GAIM Monaco: P2P lending offers fund managers enormous opportunities

16 Jun, 2014

Peer-to-Peer (P2P) lending is a revolutionary premise and offers fund managers enormous opportunities although firms must be long-termist in their approach.

Lee Robinson, founder of Altana Wealth, said P2P lenders represented a significant threat to the traditional banking model. “P2P lending, as it is all done through computers, is far more efficient for the customer in terms of obtaining a loan than going to a bank. It also presents a huge opportunity for fund managers,” he said, speaking at the GAIM Conference in Monte Carlo.

Fund managers are certainly taking note. Marshall Wace, the £18 billion UK hedge fund, recently acquired 90% of Eaglewood Capital Management, a New York-based asset manager that invests in P2P loans.  Marshall Wace itself entered the P2P market in 2013 when it purchased Exchange Associates from Liberum Capital, an investment bank.
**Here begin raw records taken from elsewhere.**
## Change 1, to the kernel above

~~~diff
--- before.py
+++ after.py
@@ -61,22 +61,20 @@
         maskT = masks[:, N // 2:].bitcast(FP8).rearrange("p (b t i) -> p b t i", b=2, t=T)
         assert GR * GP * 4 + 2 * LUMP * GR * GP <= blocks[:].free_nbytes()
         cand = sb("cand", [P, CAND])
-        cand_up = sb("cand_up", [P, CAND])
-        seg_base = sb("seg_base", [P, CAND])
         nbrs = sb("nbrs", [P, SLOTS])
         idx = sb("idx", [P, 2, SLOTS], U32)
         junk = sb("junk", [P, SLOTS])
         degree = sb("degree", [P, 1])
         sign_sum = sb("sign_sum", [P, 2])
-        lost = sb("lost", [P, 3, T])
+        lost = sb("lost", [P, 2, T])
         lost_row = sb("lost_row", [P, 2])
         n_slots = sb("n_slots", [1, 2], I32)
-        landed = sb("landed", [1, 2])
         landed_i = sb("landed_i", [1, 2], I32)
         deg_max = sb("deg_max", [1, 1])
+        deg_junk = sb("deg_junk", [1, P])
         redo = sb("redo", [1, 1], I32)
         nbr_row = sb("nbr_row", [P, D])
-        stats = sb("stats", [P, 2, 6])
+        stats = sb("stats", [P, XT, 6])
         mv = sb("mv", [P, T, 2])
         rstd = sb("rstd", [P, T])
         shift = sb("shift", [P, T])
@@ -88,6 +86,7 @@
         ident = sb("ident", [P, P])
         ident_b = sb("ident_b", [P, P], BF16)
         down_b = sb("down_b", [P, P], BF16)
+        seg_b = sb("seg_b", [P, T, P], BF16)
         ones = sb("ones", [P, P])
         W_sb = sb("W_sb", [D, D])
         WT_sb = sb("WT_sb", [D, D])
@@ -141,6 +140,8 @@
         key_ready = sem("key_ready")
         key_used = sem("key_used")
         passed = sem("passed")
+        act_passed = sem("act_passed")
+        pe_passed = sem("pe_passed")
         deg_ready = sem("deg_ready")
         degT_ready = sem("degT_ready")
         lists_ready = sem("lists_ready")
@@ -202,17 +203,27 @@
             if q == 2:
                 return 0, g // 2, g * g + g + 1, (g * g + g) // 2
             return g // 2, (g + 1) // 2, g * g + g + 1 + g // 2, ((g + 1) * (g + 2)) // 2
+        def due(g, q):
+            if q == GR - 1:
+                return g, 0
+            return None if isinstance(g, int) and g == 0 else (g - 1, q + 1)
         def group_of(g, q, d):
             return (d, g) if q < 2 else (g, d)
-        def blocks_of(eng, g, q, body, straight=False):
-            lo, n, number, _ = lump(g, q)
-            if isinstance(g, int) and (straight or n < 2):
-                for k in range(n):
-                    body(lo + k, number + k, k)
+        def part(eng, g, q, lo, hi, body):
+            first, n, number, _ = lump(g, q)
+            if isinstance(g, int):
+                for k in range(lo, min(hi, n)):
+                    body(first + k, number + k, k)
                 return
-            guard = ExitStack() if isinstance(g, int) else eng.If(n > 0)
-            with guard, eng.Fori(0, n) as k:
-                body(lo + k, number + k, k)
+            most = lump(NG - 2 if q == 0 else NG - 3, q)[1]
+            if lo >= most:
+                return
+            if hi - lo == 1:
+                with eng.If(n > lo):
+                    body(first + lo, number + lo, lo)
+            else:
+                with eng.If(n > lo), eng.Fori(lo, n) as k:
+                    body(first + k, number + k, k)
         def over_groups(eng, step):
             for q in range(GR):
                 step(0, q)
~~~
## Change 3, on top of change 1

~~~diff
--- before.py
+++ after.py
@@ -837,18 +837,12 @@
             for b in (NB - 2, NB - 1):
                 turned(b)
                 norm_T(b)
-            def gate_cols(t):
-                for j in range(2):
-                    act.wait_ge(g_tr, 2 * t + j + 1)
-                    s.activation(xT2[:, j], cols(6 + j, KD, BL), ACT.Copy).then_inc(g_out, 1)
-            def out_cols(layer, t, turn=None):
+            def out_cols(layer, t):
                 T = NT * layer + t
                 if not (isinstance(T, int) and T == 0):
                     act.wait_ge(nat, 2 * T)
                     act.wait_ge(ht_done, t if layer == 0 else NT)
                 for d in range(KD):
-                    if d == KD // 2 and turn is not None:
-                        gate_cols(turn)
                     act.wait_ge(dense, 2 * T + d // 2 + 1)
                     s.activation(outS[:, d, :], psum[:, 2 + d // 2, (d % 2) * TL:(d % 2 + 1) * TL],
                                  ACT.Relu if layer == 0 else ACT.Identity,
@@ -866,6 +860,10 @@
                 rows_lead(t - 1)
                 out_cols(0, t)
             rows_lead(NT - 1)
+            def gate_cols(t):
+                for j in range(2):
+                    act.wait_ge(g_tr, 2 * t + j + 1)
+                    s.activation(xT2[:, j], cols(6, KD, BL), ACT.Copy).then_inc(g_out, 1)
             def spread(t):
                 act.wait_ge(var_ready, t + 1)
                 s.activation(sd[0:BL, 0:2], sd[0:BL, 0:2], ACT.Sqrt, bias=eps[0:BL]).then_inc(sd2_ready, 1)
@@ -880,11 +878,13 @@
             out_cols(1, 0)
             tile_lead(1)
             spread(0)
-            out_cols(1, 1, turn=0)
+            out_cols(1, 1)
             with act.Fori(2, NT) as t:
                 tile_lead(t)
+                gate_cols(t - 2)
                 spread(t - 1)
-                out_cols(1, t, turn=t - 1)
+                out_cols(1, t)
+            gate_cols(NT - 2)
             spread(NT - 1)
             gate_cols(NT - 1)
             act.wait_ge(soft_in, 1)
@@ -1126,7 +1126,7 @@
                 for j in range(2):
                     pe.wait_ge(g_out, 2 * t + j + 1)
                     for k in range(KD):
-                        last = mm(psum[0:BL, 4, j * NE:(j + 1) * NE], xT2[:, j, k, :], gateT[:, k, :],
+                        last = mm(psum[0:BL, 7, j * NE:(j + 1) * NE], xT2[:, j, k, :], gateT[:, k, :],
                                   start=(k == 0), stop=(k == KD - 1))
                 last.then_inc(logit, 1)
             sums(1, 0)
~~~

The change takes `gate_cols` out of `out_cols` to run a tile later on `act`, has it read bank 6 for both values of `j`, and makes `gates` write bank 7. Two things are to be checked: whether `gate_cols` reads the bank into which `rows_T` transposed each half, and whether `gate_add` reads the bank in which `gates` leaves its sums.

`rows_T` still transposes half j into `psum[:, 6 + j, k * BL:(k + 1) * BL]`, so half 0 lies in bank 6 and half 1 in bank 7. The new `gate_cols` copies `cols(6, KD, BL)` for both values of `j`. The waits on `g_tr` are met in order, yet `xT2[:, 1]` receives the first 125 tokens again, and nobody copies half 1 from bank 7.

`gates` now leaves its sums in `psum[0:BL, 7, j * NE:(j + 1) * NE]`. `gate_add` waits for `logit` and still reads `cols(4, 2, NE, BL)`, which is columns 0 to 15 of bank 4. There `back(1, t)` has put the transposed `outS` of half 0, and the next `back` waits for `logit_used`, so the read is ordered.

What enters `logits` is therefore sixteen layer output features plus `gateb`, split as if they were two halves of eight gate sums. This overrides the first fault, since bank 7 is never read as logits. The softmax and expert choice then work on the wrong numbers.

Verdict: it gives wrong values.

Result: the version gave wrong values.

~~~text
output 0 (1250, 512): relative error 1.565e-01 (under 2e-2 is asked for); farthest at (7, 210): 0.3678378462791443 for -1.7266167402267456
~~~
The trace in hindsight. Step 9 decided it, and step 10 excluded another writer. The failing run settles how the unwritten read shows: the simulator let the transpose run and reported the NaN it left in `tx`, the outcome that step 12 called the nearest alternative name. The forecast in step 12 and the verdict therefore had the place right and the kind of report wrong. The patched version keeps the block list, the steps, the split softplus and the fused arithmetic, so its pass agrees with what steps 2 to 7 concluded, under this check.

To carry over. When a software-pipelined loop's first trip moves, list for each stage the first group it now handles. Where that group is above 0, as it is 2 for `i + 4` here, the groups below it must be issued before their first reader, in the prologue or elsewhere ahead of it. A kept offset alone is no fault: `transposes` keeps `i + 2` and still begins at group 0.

Marshall Wace has confirmed it will merge the two businesses to create MW Eaglewood.  Meanwhile, Prosper, the San Francisco-based P2P lender, and one of the biggest players in the space, secured an additional $25 million in funding from Blackrock.

P2P lending has grown in recent years as banks increasingly curb their own lending. Figures show that Lending Club and Prosper, which comprise 98% of the US P2P lending market, issued $2.4 billion in loans in 2013, up from $871 million in 2012. A number of banks are simply uninterested in offering loans under $35,000, which is forcing borrowers to approach P2P lenders. 
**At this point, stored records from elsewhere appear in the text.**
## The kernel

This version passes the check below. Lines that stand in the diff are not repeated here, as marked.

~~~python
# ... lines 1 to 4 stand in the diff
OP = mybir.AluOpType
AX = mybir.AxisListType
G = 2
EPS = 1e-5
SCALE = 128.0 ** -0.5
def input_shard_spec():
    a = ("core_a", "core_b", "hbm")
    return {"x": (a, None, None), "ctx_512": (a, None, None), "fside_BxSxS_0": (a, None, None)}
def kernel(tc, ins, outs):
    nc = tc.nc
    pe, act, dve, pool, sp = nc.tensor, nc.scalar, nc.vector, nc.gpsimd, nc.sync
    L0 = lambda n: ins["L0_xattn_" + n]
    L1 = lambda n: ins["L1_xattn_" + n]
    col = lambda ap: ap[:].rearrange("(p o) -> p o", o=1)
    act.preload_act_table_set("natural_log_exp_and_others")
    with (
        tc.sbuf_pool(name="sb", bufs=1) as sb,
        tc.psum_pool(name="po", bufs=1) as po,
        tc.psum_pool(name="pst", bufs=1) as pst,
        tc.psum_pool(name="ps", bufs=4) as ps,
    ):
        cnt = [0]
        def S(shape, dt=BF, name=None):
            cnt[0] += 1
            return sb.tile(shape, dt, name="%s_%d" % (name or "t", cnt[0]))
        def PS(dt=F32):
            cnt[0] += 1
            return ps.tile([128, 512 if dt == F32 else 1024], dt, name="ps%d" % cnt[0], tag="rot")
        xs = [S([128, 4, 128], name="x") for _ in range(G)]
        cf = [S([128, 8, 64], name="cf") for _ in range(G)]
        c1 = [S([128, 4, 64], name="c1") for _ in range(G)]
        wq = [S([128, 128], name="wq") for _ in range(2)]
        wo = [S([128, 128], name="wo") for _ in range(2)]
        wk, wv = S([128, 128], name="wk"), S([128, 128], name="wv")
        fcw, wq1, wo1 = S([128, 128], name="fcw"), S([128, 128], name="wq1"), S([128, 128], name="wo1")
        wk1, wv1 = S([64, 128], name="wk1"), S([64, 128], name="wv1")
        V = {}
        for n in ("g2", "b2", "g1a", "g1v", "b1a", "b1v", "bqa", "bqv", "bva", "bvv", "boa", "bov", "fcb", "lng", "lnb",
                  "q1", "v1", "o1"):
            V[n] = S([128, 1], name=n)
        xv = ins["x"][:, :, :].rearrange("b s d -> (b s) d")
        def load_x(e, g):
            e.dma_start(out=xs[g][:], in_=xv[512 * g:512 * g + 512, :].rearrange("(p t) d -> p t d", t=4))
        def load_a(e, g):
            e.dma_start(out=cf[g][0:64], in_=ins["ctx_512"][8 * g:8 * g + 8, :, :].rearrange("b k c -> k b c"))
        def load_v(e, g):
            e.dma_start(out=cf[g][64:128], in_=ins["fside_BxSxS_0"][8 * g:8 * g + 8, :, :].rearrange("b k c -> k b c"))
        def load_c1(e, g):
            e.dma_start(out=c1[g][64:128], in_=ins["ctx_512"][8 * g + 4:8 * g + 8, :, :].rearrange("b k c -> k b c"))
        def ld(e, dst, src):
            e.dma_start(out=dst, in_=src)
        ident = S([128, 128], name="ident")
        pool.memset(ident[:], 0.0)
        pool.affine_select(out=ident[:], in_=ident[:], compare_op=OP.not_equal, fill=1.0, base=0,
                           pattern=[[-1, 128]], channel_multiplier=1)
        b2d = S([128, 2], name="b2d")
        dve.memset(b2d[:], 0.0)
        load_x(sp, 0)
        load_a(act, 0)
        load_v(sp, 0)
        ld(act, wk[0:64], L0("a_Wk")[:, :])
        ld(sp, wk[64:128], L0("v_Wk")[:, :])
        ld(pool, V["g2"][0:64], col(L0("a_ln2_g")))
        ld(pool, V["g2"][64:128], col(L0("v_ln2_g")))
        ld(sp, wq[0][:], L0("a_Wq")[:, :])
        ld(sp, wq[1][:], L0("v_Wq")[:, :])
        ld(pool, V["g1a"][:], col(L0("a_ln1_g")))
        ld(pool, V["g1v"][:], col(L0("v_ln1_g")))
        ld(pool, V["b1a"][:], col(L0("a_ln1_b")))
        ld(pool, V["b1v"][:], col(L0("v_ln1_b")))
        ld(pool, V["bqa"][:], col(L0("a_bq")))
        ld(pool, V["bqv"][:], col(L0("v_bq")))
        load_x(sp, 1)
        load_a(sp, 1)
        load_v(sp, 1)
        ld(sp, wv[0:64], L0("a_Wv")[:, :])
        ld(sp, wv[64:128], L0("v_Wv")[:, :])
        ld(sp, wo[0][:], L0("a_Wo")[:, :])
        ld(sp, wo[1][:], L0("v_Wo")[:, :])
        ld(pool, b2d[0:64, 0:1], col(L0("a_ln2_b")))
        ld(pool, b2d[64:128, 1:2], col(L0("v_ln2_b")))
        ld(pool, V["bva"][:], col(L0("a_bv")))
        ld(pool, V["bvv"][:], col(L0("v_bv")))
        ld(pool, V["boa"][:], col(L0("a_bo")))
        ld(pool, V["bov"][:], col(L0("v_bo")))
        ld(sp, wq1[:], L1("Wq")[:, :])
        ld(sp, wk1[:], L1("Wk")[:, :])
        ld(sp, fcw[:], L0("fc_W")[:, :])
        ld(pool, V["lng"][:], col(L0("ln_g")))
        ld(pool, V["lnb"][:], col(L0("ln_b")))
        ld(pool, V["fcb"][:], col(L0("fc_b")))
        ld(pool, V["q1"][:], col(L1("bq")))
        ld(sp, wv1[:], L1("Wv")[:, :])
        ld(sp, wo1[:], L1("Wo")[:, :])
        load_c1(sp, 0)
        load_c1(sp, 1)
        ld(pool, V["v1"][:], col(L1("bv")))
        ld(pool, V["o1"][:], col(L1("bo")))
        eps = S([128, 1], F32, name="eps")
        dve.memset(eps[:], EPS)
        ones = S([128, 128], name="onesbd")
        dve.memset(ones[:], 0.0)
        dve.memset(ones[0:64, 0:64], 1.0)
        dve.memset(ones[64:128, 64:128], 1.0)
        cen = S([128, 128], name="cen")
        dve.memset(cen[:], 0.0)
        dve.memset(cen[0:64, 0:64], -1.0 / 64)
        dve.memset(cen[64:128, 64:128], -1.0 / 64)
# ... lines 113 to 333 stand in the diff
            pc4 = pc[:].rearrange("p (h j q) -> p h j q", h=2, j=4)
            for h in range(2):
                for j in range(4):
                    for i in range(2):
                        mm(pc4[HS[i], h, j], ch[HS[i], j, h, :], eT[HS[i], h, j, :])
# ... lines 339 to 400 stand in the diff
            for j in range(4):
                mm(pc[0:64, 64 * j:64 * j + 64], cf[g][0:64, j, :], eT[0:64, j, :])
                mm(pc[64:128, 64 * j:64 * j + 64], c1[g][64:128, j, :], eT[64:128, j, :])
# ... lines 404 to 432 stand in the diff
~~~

These web-based platforms connect borrowers with lenders, and unlike banks are not burdened by the internal infrastructure, heightened regulation and bureaucracy. This enables them to charge slightly lower interest rates to borrowers and share the spreads with the lenders. It also offers fund managers a diversified portfolio with consistent, monthly returns not correlated to the stock market, gold or politics.

Nonetheless, firms must be long-term if they are to capitalise on P2P lending. “My biggest concern at the moment is that P2P seems to be too easy, and there is a risk that everyone will end up chasing margin and it becomes a loss-leading margin. I suspect P2P is slightly mispriced at the moment because all of the data we have on P2P is only from 2009. When we get greater volumes of loans, and higher default numbers, we will get a better picture.  Firms must be long-termist in their approach though. However, P2P lending does offer an enormous opportunity,” said Robinson.

Some question whether P2P businesses lend responsibly. A senior executive at Prosper highlighted the firm turned down approximately 85% of loan applications and said applicants needed a minimum credit score of 640. Furthermore, unlike banks, P2P lenders are not leveraged. “As we have seen from recent history, it does not take much for a bank to go bust. Banks are leveraged up to 20 or 30 times, and this presents significant risks to depositors,” said Robinson.

While P2P lenders have grown in stature, there are challenges. It is expected regulation will come into play insisting P2P lenders ring-fence un-lent funds gathered for savers and for external providers to manage outstanding loans if there is cessation of trading. Furthermore, unlike retail deposits at banks, funds held by P2P lenders are not backed by state guarantee. “This is irrelevant. If a bank blows up, retail deposits are only guaranteed to $100,000 and many credit products have no guarantees at all,” said Robinson.

The emergence of Bitcoin was also described by Robinson as the biggest threat to Central Banks, particularly if retail consumers latch on in growing numbers. It is something his firm has taken note of, having launched a Bitcoin-focused fund. “Bitcoin again has the potential to be enormous, but the biggest threat may be regulatory. There is a risk some Central Banks would restrict or even outlaw Bitcoin and that is the biggest threat to Bitcoin prices at present,” said Robinson.

There are fears that the electronic currency is open to abuse. The pseudo-anonymous nature of Bitcoin transactions  can help facilitate fraud and theft, while some of the exchanges have been proven to be less than robust. Bitcoin too is highly volatile having traded for pennies at inception, only to grow to $1,000 per Bitcoin, and then fall to $500.

Assuming there is no further government clampdowns, Robinson argued more fund managers would transact in Bitcoins, while there is nothing to stop firms accepting fees in Bitcoins. “Investors pay managers in dollars and euros. While managers rarely accept fees in gold, for example, there is nothing to stop some accepting fees in Bitcoins,” he said.